Problem - In the reply, include exactly the lines of the entries below from the first to the line with "## The diff under test", that line included.

Saved entries:
************
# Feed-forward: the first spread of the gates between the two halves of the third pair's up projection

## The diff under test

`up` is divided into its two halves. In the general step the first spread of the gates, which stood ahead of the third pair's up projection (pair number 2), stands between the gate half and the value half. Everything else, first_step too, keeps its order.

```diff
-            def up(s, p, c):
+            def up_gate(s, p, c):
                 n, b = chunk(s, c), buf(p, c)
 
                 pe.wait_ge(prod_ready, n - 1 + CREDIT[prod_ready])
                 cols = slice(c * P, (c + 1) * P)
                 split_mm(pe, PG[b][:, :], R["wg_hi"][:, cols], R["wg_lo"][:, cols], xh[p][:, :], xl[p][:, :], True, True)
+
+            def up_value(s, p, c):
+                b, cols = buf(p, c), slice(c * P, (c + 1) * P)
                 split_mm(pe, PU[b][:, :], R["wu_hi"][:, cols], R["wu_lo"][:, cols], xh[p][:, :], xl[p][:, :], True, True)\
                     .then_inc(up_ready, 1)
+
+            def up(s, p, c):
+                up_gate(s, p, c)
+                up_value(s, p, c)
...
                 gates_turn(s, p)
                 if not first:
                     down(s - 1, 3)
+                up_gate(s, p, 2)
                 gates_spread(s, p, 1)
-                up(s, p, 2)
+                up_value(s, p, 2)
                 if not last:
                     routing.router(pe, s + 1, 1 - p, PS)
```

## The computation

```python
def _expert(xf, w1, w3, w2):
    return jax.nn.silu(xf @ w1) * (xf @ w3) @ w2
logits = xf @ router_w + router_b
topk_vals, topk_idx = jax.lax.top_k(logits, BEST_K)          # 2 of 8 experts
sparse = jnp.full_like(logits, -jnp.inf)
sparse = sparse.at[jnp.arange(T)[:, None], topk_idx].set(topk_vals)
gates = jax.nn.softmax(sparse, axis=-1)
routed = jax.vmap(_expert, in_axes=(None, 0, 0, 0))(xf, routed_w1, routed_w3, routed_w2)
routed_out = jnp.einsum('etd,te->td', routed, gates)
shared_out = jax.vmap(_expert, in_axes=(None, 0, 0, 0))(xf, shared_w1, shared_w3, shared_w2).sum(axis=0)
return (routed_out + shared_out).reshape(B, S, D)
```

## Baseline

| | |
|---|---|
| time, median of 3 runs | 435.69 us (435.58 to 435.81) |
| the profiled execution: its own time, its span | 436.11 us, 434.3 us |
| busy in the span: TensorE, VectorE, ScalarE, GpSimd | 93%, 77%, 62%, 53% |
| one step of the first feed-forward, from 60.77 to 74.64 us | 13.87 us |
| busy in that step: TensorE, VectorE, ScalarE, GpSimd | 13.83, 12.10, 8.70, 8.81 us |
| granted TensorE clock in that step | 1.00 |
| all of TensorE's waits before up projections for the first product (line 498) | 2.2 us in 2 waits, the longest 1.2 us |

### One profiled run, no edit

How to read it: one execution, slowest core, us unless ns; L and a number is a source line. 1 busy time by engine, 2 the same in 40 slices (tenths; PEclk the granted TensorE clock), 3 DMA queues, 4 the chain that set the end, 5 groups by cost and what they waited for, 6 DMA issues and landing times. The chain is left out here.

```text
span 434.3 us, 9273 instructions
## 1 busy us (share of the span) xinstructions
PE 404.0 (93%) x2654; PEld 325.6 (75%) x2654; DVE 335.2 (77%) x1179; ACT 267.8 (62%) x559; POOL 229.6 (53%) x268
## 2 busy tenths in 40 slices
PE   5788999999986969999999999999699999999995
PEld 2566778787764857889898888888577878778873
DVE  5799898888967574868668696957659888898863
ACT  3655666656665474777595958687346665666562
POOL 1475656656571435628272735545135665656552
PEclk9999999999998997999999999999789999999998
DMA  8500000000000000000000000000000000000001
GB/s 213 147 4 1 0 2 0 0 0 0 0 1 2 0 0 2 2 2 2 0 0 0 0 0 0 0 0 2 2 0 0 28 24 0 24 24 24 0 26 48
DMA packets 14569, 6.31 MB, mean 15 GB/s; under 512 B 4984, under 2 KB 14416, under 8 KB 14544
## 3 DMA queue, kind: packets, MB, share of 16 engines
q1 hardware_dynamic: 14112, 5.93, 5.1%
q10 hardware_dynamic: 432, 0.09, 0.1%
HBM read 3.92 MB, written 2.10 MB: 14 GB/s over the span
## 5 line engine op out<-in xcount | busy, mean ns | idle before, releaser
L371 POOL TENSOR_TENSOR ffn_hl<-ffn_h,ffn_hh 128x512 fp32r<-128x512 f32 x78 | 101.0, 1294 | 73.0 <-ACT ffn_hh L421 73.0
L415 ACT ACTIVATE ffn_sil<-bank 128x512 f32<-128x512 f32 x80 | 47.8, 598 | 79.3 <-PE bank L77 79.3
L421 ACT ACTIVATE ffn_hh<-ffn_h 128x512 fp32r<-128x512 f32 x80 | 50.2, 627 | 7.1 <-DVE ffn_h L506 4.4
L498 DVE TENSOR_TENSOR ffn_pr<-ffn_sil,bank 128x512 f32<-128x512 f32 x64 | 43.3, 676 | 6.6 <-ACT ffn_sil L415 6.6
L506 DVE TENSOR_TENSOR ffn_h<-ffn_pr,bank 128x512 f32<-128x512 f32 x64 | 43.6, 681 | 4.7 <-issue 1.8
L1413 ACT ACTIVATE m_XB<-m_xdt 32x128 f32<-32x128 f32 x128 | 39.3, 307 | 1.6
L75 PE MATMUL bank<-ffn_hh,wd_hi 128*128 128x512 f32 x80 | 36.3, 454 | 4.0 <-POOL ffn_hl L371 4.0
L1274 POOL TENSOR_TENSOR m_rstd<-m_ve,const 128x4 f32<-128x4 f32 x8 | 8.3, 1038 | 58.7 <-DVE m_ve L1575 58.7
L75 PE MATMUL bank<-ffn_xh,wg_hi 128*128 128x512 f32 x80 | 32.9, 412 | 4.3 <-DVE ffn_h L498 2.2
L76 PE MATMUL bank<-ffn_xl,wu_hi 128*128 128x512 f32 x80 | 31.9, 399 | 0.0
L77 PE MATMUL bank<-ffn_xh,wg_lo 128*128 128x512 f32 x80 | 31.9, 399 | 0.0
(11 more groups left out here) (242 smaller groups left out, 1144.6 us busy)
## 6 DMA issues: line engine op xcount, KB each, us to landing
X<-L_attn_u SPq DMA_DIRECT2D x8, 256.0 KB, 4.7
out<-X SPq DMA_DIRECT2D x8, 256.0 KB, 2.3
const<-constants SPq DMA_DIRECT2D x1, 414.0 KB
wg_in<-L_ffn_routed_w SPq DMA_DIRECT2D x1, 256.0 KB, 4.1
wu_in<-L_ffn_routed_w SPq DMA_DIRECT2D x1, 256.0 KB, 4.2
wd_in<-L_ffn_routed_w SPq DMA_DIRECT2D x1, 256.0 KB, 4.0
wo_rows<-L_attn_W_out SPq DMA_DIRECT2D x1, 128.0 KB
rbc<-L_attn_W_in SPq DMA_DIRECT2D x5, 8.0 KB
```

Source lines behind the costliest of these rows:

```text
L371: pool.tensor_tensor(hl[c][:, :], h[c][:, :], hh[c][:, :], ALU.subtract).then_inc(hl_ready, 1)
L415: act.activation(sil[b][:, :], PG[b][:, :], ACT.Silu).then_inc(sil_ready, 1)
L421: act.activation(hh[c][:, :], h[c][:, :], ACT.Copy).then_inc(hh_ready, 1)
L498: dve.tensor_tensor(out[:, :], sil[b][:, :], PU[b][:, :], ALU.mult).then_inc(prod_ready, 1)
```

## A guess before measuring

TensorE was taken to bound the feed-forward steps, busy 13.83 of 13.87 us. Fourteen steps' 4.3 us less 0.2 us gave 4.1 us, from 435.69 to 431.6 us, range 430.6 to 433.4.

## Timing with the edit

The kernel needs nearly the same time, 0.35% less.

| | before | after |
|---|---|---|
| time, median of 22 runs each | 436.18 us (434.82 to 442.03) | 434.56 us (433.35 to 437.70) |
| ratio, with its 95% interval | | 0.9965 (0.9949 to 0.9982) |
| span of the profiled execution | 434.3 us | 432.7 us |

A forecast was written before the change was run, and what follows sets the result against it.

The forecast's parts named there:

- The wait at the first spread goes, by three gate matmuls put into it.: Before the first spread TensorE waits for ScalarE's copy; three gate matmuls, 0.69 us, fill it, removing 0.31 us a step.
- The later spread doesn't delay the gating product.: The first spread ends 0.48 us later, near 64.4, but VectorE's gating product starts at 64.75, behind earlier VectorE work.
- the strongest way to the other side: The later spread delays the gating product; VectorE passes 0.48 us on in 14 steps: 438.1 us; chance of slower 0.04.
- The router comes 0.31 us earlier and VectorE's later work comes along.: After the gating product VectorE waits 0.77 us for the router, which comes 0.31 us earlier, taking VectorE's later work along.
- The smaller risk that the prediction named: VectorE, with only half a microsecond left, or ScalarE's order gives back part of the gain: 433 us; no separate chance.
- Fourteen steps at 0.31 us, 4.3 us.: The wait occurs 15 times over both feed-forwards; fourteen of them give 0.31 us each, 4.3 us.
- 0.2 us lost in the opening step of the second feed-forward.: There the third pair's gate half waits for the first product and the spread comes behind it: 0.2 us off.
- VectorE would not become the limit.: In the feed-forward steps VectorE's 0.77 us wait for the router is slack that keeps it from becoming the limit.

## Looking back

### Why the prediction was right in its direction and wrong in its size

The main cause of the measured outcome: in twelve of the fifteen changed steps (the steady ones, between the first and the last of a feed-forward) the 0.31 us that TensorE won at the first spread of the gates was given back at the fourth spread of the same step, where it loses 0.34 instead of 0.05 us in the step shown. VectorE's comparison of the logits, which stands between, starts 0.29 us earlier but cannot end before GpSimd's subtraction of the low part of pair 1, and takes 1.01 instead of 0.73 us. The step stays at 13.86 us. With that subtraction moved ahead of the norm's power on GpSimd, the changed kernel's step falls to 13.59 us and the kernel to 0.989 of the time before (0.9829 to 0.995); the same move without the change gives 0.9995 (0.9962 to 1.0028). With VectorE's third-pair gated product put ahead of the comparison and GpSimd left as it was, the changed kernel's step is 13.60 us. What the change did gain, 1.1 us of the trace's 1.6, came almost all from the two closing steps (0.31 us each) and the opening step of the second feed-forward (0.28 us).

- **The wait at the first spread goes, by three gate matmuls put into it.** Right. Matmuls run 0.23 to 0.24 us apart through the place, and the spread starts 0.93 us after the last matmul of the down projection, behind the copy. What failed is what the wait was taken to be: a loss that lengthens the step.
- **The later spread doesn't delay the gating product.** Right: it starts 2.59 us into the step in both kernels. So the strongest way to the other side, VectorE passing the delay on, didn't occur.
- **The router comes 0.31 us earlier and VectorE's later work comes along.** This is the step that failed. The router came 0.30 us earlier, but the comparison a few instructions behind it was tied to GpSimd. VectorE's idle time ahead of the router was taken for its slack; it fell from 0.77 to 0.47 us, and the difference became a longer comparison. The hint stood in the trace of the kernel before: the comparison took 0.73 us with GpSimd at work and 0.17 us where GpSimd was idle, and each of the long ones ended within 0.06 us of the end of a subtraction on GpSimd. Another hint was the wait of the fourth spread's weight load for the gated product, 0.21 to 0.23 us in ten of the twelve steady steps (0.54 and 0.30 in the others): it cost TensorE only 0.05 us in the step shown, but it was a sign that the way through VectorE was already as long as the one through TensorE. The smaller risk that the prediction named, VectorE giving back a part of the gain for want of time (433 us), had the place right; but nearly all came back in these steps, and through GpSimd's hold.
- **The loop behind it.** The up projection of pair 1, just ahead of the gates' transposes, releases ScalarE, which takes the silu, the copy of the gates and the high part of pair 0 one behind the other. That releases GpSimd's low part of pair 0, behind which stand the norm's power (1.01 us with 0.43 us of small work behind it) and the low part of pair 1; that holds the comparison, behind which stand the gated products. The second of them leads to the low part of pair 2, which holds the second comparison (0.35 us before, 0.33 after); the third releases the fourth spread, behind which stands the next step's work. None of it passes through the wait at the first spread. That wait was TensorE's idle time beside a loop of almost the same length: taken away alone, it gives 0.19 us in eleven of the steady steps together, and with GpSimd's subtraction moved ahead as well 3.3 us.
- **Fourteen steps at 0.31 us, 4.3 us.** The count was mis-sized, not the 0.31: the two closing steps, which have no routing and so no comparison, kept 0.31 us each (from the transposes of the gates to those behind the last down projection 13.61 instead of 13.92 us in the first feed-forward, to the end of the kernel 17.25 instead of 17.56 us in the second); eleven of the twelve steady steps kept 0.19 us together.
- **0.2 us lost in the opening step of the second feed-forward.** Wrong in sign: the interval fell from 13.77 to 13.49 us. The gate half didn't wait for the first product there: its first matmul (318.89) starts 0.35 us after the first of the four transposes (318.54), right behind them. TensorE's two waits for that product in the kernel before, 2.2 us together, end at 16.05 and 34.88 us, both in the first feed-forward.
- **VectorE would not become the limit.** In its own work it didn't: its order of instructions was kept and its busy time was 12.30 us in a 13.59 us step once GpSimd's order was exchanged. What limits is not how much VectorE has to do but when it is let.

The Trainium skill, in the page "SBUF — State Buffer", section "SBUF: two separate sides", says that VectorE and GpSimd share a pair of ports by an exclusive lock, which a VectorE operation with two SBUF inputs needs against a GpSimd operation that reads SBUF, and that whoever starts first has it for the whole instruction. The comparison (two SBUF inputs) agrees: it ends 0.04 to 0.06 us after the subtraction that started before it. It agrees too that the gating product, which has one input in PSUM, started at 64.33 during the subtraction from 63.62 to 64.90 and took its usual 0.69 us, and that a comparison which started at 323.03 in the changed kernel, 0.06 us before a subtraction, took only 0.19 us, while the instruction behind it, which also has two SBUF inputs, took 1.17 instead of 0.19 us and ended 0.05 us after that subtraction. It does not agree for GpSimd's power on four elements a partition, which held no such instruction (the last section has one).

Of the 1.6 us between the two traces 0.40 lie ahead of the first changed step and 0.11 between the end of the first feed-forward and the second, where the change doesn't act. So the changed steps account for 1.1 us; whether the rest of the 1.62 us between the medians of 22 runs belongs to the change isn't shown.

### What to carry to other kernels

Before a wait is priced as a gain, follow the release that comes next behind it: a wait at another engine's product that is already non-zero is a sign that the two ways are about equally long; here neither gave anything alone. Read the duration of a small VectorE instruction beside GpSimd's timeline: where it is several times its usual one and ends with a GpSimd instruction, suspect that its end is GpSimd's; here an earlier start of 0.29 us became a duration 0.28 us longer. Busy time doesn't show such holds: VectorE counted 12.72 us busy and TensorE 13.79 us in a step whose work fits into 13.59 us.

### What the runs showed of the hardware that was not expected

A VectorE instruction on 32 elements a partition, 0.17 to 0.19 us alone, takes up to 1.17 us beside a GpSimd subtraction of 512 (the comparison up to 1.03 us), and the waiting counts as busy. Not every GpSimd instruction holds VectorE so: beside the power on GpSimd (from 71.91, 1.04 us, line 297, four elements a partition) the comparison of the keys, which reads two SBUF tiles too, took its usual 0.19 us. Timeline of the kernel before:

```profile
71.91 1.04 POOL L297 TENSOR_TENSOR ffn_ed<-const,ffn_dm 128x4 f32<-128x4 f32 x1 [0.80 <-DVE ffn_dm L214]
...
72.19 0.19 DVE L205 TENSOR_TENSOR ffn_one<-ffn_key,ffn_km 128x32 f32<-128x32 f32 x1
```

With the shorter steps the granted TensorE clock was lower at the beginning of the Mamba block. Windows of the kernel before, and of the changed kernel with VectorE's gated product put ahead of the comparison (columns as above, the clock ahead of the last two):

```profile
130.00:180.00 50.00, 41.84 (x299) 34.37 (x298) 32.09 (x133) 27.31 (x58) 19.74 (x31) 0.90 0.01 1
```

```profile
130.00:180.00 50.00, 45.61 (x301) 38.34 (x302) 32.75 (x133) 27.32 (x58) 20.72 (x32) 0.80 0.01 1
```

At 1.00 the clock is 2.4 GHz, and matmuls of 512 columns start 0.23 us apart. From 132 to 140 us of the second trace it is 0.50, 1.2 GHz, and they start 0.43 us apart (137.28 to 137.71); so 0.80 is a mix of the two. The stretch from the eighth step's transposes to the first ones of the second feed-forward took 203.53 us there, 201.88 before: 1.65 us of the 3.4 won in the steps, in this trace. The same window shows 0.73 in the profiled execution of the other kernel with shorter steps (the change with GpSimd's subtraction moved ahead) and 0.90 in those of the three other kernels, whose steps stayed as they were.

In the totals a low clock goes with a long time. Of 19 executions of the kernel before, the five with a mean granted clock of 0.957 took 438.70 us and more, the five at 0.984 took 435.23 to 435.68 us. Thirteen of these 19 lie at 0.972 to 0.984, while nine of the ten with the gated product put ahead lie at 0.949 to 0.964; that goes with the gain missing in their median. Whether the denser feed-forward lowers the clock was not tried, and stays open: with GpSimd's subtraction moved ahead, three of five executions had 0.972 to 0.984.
************
Exercise response -
# Feed-forward: the first spread of the gates between the two halves of the third pair's up projection

## The diff under test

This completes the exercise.